(Records contained in a dataset)
----
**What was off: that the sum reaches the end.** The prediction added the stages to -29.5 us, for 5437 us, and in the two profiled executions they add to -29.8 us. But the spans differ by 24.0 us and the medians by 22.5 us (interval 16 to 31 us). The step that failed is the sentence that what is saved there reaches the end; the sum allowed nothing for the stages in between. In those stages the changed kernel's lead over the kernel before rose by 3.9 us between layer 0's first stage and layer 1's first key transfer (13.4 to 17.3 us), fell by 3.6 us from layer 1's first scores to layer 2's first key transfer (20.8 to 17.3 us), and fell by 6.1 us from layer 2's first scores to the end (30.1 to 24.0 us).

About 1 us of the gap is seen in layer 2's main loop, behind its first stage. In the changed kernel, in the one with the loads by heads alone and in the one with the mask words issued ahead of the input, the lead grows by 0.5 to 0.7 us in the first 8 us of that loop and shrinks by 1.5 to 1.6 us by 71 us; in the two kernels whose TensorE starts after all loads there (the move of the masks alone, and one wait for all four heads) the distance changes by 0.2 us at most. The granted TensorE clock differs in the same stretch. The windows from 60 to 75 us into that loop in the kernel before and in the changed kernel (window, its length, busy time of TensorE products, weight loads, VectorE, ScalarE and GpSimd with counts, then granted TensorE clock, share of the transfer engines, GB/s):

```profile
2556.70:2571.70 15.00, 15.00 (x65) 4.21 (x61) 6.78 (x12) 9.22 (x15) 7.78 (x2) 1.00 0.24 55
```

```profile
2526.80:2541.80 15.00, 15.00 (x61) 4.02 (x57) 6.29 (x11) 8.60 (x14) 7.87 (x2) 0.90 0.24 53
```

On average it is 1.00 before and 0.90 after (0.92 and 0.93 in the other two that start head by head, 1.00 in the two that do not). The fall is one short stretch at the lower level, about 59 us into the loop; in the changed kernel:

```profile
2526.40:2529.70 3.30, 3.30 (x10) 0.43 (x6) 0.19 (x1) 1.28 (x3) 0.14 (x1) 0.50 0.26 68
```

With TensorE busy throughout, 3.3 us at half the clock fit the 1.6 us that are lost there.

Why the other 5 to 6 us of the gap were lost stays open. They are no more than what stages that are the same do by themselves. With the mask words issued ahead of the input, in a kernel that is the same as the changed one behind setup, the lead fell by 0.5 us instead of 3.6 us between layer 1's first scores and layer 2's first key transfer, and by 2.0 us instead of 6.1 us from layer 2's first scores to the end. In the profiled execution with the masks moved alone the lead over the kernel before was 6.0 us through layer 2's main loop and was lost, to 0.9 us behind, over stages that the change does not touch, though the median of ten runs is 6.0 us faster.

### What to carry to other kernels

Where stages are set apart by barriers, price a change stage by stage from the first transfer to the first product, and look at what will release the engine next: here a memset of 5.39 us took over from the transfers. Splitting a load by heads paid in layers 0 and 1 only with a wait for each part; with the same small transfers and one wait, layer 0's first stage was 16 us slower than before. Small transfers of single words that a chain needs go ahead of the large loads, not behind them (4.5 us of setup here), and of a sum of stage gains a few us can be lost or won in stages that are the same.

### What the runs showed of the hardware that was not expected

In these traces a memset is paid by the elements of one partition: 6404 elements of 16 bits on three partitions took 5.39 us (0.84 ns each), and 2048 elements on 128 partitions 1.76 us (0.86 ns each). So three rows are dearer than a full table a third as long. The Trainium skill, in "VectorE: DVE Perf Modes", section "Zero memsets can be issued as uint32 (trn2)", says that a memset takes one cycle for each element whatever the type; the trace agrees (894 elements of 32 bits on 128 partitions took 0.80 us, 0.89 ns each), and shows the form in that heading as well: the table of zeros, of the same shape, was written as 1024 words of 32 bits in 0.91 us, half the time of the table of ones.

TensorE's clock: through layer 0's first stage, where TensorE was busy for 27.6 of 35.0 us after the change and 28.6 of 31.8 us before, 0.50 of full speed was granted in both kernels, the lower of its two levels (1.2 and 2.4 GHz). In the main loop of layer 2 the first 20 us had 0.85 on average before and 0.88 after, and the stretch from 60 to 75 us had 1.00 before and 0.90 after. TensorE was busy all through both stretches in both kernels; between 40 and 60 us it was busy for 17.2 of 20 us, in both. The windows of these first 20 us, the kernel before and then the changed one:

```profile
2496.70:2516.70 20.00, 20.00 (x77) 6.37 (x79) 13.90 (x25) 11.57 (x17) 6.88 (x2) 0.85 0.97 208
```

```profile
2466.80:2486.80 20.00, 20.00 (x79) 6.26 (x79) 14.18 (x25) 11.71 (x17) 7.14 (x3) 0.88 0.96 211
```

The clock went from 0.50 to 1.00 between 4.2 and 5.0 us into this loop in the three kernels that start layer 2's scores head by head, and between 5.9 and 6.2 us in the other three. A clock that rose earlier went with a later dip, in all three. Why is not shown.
----
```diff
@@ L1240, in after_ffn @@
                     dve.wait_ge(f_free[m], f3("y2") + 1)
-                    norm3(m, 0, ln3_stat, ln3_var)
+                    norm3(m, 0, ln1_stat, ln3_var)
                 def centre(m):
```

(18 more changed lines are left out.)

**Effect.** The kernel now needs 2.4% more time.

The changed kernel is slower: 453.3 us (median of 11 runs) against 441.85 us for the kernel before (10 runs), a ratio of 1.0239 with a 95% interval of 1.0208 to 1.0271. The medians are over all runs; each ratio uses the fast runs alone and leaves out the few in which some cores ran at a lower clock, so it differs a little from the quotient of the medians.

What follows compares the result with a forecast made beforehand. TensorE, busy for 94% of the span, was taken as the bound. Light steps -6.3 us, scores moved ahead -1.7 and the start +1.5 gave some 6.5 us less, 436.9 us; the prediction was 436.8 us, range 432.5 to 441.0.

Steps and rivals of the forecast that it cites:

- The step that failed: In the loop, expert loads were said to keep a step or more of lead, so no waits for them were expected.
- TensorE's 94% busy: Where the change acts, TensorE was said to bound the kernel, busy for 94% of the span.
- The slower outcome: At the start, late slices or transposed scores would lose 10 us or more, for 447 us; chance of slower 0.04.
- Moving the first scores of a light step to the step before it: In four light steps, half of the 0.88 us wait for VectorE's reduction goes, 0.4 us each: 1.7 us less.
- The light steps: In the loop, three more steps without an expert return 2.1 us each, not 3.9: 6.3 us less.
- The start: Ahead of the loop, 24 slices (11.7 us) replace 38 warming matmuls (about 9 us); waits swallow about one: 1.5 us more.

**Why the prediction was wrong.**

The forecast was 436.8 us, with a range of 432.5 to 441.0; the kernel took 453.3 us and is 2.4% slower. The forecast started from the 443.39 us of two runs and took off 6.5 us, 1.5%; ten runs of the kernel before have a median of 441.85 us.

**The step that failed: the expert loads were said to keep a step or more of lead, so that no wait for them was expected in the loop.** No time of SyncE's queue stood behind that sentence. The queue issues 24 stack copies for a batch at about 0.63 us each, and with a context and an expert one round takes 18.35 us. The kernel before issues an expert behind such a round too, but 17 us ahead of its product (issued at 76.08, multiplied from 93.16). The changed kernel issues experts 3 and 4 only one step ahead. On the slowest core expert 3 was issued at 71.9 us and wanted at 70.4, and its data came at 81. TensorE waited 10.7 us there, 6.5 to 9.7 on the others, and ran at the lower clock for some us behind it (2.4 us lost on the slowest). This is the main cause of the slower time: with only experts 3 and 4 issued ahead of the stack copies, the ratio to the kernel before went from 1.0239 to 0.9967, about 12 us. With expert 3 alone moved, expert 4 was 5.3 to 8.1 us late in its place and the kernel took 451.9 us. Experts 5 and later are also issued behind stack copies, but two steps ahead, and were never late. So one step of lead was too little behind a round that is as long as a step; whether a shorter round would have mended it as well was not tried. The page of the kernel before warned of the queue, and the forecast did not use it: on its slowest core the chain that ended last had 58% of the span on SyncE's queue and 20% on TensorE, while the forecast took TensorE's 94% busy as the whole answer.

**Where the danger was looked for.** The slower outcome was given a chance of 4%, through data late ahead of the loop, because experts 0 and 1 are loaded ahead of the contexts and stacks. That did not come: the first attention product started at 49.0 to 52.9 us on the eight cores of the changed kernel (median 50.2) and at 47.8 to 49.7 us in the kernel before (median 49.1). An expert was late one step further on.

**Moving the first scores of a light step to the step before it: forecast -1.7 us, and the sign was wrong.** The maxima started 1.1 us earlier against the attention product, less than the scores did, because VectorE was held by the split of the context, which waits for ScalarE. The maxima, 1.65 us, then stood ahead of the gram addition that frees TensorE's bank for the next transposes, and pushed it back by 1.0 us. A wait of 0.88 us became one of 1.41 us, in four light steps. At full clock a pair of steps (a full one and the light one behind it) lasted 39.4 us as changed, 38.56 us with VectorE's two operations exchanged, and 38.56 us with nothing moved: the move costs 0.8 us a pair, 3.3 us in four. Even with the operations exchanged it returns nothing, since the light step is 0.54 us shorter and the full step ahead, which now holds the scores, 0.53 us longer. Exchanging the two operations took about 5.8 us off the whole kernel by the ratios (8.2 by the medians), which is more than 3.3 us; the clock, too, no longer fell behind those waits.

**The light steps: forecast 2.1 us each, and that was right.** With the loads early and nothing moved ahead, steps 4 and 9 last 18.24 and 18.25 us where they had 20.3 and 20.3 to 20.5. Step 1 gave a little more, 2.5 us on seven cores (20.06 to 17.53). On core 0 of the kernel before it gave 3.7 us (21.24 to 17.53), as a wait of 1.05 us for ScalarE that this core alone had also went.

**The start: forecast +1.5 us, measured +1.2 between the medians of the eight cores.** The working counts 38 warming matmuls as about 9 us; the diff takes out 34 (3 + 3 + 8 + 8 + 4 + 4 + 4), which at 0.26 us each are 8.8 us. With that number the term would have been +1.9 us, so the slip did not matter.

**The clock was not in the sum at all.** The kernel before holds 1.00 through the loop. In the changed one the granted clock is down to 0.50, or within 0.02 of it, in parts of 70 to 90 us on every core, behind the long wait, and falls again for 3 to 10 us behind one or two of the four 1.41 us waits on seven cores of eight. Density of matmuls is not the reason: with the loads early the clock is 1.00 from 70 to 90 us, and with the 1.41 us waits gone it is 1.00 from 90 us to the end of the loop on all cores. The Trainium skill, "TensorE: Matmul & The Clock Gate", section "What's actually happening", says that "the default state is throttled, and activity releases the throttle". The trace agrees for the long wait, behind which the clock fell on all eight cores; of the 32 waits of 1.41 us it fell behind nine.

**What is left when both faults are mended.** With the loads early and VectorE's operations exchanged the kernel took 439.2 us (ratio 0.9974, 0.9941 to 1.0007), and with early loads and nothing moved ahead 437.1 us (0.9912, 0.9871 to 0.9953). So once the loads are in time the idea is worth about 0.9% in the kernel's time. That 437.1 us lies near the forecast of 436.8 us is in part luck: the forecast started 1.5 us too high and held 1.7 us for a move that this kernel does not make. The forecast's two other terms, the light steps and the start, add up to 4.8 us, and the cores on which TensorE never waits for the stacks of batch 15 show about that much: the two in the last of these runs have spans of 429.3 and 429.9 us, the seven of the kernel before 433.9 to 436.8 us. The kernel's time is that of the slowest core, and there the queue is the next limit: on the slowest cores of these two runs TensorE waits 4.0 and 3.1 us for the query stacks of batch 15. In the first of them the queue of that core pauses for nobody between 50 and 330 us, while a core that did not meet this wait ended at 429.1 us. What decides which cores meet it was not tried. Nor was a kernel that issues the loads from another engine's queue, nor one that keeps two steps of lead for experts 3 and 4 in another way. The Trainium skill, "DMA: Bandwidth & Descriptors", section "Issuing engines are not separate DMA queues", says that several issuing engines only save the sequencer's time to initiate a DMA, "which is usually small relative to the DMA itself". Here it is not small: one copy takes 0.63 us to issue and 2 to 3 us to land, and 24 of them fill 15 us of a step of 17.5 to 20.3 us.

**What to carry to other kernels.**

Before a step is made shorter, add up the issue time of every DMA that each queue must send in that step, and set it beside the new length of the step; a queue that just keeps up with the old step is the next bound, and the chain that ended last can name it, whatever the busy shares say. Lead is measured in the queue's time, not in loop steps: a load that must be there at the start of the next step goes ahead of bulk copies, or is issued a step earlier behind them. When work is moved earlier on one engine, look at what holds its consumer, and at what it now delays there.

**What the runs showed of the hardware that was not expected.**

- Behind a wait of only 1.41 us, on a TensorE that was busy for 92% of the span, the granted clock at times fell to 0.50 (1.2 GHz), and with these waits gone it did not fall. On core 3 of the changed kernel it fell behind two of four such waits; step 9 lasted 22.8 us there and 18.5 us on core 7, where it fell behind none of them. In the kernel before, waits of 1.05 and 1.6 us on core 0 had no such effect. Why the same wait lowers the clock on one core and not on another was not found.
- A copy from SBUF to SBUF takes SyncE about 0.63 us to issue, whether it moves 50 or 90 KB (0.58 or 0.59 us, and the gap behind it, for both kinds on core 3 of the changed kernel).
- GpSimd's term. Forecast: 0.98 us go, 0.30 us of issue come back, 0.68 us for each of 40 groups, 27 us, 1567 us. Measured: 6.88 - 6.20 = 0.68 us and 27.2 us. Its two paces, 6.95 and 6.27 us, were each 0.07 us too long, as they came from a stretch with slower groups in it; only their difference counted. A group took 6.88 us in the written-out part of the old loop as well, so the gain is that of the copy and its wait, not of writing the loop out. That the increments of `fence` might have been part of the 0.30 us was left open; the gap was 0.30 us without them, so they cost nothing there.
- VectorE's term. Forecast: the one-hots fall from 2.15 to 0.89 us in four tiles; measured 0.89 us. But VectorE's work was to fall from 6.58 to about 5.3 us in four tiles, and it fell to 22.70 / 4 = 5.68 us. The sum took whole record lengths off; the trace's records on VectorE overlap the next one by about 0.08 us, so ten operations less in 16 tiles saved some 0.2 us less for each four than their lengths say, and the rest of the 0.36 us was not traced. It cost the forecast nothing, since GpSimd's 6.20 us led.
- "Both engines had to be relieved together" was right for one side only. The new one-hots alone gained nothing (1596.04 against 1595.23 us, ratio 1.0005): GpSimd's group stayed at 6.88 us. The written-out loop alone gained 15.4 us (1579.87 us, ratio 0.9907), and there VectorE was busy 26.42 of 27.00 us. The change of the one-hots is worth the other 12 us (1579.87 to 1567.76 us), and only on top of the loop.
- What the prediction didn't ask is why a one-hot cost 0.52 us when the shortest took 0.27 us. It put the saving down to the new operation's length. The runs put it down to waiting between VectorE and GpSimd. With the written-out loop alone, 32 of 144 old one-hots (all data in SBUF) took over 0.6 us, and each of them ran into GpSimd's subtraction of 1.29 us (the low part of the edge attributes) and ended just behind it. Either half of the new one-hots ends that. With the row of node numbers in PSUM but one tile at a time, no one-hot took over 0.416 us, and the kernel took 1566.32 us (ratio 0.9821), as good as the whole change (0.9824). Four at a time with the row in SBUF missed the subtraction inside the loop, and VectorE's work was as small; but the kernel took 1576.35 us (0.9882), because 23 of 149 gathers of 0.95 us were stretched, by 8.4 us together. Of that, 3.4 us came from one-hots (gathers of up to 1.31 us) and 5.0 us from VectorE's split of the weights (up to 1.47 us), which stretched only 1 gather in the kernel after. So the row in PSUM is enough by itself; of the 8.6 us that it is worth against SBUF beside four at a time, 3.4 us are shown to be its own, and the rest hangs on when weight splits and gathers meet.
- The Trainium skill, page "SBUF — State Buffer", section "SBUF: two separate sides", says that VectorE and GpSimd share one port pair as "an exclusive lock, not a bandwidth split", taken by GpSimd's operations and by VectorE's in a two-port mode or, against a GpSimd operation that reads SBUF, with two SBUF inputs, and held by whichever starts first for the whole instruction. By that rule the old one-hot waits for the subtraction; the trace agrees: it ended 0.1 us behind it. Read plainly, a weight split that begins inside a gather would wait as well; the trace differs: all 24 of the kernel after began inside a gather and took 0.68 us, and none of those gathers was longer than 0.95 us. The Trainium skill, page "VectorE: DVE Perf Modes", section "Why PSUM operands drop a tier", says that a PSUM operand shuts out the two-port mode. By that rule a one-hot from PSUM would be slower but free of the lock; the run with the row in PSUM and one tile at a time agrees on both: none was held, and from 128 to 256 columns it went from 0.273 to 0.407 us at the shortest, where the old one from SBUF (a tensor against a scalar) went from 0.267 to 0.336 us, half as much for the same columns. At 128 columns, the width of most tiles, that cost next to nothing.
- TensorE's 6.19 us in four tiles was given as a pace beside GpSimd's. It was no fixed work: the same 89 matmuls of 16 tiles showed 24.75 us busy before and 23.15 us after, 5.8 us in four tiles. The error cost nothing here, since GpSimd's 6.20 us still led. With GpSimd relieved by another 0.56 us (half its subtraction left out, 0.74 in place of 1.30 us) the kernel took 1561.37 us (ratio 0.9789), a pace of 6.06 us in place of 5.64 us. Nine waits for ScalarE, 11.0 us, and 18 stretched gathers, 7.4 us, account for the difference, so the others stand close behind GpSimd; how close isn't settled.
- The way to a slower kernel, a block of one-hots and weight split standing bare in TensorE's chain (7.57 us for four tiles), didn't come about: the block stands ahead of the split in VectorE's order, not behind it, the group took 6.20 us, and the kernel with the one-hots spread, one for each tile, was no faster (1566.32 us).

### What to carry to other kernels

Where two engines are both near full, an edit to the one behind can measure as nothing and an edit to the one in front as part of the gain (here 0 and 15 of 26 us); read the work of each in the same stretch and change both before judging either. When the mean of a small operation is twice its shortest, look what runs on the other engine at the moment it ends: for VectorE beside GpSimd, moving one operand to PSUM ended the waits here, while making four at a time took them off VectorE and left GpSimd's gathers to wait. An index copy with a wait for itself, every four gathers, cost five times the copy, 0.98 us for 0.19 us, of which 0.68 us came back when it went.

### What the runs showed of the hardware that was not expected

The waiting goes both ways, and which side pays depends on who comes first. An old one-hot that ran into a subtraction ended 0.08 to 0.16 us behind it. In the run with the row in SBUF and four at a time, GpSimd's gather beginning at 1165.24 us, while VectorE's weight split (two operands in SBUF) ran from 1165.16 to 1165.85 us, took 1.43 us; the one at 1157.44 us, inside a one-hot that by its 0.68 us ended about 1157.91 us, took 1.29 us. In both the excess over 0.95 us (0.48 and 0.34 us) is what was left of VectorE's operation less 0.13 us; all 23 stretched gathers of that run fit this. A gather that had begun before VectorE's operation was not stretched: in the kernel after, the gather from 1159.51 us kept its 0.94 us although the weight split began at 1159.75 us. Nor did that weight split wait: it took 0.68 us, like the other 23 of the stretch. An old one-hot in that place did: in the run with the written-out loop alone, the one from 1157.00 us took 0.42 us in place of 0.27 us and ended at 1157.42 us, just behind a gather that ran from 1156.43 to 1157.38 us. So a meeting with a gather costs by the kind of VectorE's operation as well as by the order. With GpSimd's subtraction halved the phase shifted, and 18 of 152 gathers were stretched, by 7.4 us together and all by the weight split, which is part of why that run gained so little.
----
## Problem description
Taking the entries above, restate exactly those lines that fall between the line with "was not expected.**" and the line with "- Behind a wait", keeping both of those lines too.

## Solution
**What the runs showed of the hardware that was not expected.**

- Behind a wait of only 1.41 us, on a TensorE that was busy for 92% of the span, the granted clock at times fell to 0.50 (1.2 GHz), and with these waits gone it did not fall. On core 3 of the changed kernel it fell behind two of four such waits; step 9 lasted 22.8 us there and 18.5 us on core 7, where it fell behind none of them. In the kernel before, waits of 1.05 and 1.6 us on core 0 had no such effect. Why the same wait lowers the clock on one core and not on another was not found.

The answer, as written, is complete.